_Dataset content:_

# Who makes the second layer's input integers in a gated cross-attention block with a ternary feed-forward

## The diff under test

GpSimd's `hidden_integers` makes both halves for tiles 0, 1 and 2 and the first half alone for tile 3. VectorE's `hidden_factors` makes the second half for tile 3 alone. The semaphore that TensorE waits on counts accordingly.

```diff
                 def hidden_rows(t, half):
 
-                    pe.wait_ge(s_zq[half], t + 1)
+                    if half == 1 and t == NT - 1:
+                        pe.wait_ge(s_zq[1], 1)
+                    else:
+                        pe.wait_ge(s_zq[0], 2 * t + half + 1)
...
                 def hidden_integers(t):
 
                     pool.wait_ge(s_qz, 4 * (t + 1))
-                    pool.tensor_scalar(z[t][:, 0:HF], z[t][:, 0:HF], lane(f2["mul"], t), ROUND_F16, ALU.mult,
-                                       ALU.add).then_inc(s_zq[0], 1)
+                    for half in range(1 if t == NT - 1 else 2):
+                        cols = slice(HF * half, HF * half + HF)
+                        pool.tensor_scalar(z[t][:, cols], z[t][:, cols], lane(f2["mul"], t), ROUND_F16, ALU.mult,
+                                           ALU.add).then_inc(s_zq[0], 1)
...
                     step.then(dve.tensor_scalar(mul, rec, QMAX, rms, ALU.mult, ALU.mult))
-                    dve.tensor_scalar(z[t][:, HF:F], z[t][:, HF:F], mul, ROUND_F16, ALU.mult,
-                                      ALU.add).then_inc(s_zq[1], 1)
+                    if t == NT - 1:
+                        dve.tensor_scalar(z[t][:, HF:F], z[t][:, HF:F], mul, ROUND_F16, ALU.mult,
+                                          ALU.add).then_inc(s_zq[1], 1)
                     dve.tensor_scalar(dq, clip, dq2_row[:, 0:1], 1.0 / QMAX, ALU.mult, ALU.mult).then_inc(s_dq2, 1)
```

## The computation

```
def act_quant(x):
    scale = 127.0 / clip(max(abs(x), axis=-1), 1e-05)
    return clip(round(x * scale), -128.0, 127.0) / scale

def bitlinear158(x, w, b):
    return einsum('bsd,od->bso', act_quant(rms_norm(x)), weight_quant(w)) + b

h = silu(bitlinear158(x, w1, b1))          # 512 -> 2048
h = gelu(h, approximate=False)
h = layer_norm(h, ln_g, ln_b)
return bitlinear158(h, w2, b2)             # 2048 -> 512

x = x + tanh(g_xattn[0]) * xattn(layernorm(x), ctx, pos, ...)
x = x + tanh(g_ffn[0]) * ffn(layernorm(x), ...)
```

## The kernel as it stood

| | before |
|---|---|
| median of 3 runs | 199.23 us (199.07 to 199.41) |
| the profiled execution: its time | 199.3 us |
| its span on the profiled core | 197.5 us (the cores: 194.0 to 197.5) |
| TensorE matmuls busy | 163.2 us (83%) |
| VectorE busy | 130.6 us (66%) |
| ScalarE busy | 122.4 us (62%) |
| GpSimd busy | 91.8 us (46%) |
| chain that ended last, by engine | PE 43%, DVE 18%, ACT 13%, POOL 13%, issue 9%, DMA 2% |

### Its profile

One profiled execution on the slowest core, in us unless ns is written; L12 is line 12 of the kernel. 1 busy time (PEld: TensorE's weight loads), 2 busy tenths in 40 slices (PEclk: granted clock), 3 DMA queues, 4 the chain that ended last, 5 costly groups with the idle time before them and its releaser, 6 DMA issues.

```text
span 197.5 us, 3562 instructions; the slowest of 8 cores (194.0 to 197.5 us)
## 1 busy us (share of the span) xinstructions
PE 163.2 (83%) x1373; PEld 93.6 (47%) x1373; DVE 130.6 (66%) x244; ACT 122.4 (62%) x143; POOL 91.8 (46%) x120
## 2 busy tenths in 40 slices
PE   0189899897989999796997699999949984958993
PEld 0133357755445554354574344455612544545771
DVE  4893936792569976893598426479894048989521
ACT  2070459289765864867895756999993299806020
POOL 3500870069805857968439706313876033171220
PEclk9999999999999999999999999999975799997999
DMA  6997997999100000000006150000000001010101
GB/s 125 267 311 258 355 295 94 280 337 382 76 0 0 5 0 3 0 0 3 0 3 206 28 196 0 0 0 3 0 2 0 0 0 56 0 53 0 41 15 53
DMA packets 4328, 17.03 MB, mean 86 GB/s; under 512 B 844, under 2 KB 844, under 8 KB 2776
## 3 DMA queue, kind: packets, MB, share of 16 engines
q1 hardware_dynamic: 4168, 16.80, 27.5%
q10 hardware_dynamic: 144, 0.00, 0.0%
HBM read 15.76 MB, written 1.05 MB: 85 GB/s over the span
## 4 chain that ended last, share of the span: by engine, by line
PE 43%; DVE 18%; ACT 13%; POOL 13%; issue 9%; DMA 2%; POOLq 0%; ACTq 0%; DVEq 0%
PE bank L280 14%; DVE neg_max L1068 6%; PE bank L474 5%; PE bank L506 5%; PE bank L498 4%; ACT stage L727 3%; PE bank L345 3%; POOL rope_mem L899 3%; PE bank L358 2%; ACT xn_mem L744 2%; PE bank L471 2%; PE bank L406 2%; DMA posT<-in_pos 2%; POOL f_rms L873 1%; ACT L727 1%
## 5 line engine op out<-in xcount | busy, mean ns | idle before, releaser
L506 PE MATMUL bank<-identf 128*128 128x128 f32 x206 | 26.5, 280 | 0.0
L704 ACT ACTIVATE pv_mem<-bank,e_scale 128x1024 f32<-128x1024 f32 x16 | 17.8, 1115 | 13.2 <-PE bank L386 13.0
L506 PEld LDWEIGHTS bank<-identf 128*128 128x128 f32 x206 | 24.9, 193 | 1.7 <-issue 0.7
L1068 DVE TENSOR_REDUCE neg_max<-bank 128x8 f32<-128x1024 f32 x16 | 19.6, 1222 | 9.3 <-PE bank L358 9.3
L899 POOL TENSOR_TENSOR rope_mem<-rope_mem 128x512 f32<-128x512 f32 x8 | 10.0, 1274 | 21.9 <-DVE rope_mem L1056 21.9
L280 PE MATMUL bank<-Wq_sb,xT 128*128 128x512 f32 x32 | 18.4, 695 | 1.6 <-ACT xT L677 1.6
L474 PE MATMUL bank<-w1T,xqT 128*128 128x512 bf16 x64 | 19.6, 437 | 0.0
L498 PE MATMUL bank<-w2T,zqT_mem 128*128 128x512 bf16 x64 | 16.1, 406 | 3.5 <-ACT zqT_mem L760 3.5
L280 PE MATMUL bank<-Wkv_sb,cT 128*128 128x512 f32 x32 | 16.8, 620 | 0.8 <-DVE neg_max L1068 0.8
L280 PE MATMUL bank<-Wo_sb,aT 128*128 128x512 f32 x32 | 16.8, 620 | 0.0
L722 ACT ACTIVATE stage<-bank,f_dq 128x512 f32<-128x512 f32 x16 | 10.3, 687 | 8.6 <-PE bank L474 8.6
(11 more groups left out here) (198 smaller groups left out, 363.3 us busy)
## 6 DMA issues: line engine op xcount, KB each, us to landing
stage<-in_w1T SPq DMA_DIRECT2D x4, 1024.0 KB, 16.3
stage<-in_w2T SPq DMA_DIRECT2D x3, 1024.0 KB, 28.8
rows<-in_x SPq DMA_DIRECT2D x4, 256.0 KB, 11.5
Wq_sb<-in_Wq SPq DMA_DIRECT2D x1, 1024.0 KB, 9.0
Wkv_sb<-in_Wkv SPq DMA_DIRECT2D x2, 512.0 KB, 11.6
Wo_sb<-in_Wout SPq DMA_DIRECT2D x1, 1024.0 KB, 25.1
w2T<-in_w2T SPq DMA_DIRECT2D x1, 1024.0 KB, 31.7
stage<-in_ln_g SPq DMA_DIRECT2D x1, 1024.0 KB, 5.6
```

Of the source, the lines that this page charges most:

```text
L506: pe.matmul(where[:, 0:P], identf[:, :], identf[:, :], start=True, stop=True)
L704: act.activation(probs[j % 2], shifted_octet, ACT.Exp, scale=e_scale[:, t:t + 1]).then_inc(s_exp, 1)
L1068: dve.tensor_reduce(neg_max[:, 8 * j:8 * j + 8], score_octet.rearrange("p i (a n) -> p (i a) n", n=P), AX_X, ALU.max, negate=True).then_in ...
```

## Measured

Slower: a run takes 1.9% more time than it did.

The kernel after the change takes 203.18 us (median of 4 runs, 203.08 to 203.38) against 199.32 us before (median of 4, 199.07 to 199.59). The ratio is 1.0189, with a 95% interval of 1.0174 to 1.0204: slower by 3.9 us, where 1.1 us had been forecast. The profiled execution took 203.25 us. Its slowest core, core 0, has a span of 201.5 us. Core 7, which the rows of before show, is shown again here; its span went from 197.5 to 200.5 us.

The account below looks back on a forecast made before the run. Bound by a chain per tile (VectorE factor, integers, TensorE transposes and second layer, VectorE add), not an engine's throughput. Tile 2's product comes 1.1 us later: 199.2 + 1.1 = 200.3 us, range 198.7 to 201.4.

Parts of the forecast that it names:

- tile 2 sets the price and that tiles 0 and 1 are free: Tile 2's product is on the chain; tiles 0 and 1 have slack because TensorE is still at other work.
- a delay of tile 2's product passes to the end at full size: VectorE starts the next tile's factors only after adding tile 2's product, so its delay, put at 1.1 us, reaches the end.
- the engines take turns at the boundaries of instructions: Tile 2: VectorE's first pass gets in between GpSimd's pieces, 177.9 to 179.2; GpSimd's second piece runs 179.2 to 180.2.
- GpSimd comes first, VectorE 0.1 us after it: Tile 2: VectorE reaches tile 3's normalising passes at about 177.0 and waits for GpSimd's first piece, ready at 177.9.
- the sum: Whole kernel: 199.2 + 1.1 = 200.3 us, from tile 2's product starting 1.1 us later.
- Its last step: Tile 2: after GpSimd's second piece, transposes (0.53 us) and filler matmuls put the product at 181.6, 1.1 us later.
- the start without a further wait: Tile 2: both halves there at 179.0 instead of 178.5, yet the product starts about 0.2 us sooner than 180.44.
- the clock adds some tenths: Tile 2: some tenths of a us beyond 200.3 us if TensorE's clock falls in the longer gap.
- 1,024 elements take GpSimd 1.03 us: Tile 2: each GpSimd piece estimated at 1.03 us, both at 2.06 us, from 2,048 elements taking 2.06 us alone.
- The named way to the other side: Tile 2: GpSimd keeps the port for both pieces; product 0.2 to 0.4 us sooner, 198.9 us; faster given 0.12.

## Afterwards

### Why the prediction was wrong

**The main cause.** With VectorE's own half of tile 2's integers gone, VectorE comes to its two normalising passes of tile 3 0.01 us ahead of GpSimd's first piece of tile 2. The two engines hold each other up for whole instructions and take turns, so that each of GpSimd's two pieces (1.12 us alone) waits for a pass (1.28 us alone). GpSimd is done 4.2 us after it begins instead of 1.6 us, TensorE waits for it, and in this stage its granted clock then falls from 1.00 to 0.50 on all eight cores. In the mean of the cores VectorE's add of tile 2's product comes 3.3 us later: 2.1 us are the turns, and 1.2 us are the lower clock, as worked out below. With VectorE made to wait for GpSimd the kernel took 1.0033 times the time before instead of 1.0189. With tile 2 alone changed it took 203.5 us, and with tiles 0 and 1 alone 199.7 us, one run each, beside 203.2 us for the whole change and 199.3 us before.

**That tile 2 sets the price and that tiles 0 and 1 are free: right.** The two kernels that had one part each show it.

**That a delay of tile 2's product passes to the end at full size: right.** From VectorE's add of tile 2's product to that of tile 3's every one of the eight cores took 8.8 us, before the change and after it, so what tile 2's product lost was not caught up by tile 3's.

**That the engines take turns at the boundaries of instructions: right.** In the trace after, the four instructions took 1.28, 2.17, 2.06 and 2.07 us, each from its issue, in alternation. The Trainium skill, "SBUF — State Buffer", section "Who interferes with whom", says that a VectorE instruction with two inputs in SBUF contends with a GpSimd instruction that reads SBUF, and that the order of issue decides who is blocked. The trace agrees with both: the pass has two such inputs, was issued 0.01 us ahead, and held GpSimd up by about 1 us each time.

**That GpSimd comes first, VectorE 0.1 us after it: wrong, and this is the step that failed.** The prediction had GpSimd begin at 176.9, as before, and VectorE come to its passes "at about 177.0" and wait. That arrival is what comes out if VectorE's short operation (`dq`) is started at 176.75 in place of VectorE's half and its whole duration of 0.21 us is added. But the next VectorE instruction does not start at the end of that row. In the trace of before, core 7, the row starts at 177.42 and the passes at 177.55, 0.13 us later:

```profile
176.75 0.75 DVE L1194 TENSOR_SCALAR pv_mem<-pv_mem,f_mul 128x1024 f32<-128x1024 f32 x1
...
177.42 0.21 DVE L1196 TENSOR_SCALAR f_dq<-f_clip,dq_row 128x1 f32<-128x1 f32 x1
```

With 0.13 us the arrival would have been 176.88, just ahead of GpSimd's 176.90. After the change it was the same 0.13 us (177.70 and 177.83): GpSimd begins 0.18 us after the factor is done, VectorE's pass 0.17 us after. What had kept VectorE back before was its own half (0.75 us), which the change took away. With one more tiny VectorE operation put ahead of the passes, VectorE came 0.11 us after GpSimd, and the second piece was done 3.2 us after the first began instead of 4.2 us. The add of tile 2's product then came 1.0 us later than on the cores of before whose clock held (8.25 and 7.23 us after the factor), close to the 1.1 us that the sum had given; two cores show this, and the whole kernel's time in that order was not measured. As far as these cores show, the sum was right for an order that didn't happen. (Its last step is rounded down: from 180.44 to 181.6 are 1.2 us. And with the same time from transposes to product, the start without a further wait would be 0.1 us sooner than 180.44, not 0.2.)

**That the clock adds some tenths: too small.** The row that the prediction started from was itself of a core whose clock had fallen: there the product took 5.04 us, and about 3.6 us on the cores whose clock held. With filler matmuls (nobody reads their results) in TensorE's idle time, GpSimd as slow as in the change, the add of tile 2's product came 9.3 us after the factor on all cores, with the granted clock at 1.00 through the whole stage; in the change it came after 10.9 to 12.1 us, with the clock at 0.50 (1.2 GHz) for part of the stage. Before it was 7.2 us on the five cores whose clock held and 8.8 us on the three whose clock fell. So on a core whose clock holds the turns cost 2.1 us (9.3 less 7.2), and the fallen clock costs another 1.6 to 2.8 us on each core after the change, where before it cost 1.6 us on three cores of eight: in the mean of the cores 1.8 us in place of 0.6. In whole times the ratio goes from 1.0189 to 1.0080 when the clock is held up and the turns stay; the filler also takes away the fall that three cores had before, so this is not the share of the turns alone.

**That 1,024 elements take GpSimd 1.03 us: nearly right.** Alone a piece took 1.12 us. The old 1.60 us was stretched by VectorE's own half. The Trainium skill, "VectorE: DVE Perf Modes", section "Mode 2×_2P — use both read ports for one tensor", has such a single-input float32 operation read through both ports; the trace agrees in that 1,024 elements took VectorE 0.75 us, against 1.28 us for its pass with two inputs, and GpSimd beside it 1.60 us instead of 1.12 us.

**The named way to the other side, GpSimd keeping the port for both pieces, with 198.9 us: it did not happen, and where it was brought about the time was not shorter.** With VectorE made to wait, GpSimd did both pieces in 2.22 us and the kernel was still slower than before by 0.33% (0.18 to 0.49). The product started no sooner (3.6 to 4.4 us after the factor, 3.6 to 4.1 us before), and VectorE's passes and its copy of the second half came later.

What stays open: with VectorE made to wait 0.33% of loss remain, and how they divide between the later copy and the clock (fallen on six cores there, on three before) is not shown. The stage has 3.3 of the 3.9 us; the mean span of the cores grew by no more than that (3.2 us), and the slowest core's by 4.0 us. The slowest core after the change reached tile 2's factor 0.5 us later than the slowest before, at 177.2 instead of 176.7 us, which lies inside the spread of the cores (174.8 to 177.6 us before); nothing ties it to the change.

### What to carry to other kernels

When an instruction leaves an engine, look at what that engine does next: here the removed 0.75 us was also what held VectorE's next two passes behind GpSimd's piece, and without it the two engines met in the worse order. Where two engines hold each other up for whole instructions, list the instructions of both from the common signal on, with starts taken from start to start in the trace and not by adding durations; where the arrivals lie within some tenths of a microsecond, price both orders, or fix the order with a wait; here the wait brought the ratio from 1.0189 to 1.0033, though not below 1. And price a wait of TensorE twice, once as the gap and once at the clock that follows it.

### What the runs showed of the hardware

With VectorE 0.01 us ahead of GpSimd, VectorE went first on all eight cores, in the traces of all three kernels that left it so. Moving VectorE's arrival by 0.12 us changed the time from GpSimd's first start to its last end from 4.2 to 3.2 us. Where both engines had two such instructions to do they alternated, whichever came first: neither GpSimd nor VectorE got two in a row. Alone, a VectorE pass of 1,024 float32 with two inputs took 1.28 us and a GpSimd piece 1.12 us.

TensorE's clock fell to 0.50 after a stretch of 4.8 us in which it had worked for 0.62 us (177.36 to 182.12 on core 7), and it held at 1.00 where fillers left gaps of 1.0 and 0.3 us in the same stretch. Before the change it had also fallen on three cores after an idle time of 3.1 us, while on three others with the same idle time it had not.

_What the task requires:_ Could you filter the entries above for lines holding the string "slices" and copy them?

_Your response:_
One profiled execution on the slowest core, in us unless ns is written; L12 is line 12 of the kernel. 1 busy time (PEld: TensorE's weight loads), 2 busy tenths in 40 slices (PEclk: granted clock), 3 DMA queues, 4 the chain that ended last, 5 costly groups with the idle time before them and its releaser, 6 DMA issues.
## 2 busy tenths in 40 slices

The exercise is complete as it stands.